Objective: Effect of genetic screening on outcome in multiple endocrine neoplasia type 1 (MEN1) remains unclear. Expression of MEN1 is described using currently available diagnostic techniques. Manifestations and outcome are compared in patients diagnosed because of clinical expression with those diagnosed by genetic screening.
Design: Retrospective cohort study. Patients are divided into two groups: patients with a (i) clinical MEN1 diagnosis and (ii) MEN1 diagnosis by genetic screening.
Patients and measurements: Demographic and clinical data were collected on MEN1 patients treated in the UMCU up to 1 January 2008. Results of mutation analysis were obtained from the Department of Medical Genetics.

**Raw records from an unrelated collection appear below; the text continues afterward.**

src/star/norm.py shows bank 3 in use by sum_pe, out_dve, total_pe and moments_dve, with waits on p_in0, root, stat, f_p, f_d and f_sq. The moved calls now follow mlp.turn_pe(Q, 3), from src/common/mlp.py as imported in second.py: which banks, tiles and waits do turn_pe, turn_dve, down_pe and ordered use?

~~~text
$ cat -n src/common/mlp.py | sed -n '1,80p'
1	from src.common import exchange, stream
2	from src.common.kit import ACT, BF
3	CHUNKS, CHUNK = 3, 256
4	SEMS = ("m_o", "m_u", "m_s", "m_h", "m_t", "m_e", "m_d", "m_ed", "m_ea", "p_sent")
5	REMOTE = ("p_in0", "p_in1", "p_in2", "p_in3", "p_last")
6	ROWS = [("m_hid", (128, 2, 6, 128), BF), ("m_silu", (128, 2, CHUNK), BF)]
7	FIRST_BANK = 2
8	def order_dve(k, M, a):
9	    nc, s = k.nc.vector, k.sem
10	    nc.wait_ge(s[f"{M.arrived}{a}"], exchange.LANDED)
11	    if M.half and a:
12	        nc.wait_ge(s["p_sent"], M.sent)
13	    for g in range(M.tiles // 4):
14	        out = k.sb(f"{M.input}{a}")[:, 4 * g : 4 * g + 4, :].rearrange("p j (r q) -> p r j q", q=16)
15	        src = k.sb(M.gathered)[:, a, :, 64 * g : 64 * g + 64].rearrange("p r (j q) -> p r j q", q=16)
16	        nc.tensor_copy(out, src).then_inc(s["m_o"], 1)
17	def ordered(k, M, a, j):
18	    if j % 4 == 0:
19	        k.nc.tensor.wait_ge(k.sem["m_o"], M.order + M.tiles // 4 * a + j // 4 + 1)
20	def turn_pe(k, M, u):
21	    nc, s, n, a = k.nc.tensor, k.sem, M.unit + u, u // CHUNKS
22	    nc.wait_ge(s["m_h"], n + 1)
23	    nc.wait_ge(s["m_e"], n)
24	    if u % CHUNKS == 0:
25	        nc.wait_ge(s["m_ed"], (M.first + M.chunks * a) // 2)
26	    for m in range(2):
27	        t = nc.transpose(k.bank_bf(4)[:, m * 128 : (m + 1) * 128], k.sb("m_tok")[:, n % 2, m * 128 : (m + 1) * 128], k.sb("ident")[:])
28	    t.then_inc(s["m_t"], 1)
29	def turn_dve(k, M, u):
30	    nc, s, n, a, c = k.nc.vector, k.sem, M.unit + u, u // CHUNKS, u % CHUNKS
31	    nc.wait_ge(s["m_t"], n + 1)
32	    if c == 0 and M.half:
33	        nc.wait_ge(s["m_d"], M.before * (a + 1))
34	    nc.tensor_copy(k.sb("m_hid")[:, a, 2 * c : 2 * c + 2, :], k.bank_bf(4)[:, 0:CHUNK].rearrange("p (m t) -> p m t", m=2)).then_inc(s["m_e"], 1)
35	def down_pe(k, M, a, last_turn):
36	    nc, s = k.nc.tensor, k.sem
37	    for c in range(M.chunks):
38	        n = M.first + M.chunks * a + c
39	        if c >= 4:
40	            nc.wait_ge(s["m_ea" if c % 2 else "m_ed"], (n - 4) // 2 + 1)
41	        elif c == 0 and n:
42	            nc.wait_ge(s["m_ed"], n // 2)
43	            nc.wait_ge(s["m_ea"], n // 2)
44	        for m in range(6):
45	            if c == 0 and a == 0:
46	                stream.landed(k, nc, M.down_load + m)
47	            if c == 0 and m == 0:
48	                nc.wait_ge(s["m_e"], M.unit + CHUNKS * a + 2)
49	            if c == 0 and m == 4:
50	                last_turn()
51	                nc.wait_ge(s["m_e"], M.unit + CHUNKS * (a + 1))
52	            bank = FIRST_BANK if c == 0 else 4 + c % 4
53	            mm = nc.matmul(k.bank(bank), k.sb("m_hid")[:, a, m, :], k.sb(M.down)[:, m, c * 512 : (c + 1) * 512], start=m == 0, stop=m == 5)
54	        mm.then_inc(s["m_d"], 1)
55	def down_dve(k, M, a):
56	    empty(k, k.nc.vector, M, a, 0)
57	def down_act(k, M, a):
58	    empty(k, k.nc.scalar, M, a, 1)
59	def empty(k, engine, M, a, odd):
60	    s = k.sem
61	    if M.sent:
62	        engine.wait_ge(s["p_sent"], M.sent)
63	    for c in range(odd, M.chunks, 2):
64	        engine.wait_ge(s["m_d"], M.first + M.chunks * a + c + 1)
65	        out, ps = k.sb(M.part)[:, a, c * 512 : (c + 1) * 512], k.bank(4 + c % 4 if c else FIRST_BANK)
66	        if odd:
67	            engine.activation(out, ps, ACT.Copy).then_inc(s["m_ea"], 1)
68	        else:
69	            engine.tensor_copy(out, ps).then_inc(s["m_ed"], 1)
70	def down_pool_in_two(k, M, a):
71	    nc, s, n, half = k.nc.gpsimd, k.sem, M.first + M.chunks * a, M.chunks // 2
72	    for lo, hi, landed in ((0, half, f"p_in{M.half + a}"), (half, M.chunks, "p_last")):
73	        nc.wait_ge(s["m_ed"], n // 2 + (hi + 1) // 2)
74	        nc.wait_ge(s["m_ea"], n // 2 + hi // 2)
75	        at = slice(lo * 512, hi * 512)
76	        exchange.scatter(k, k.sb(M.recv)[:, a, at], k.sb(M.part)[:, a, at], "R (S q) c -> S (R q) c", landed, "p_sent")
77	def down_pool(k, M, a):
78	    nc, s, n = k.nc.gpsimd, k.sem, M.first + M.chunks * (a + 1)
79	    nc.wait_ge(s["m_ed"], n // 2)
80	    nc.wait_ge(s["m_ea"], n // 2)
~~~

Results: A total of 74 patients was included (median follow-up 5.5 year); 78% had hyperparathyroidism, 46% a pancreatic neuro-endocrine tumour (NET), 38% a pituitary abnormality, 8% a NET of other origin and 16% an adrenal adenoma at the end of follow-up. Of the patients 18% had no manifestation. All five MEN1-related tumours were seen as first manifestation. Compared with patients identified by genetic screening, patients with a clinical MEN1 diagnosis had significantly more manifestations at diagnosis (P < 0.001) and at end of follow-up (P = 0.002). Eleven of 30 patients with a genetic MEN1 diagnosis (mean age at diagnosis 30.0 years) already had manifestations at diagnosis. No malignancy or death was seen in genetically diagnosed patients.
Conclusions: MEN1 is a syndrome with high morbidity. Genetic diagnosis is associated with less morbidity at diagnosis and at follow-up. Early genetic diagnosis might therefore lead to improvement of long-term outcome.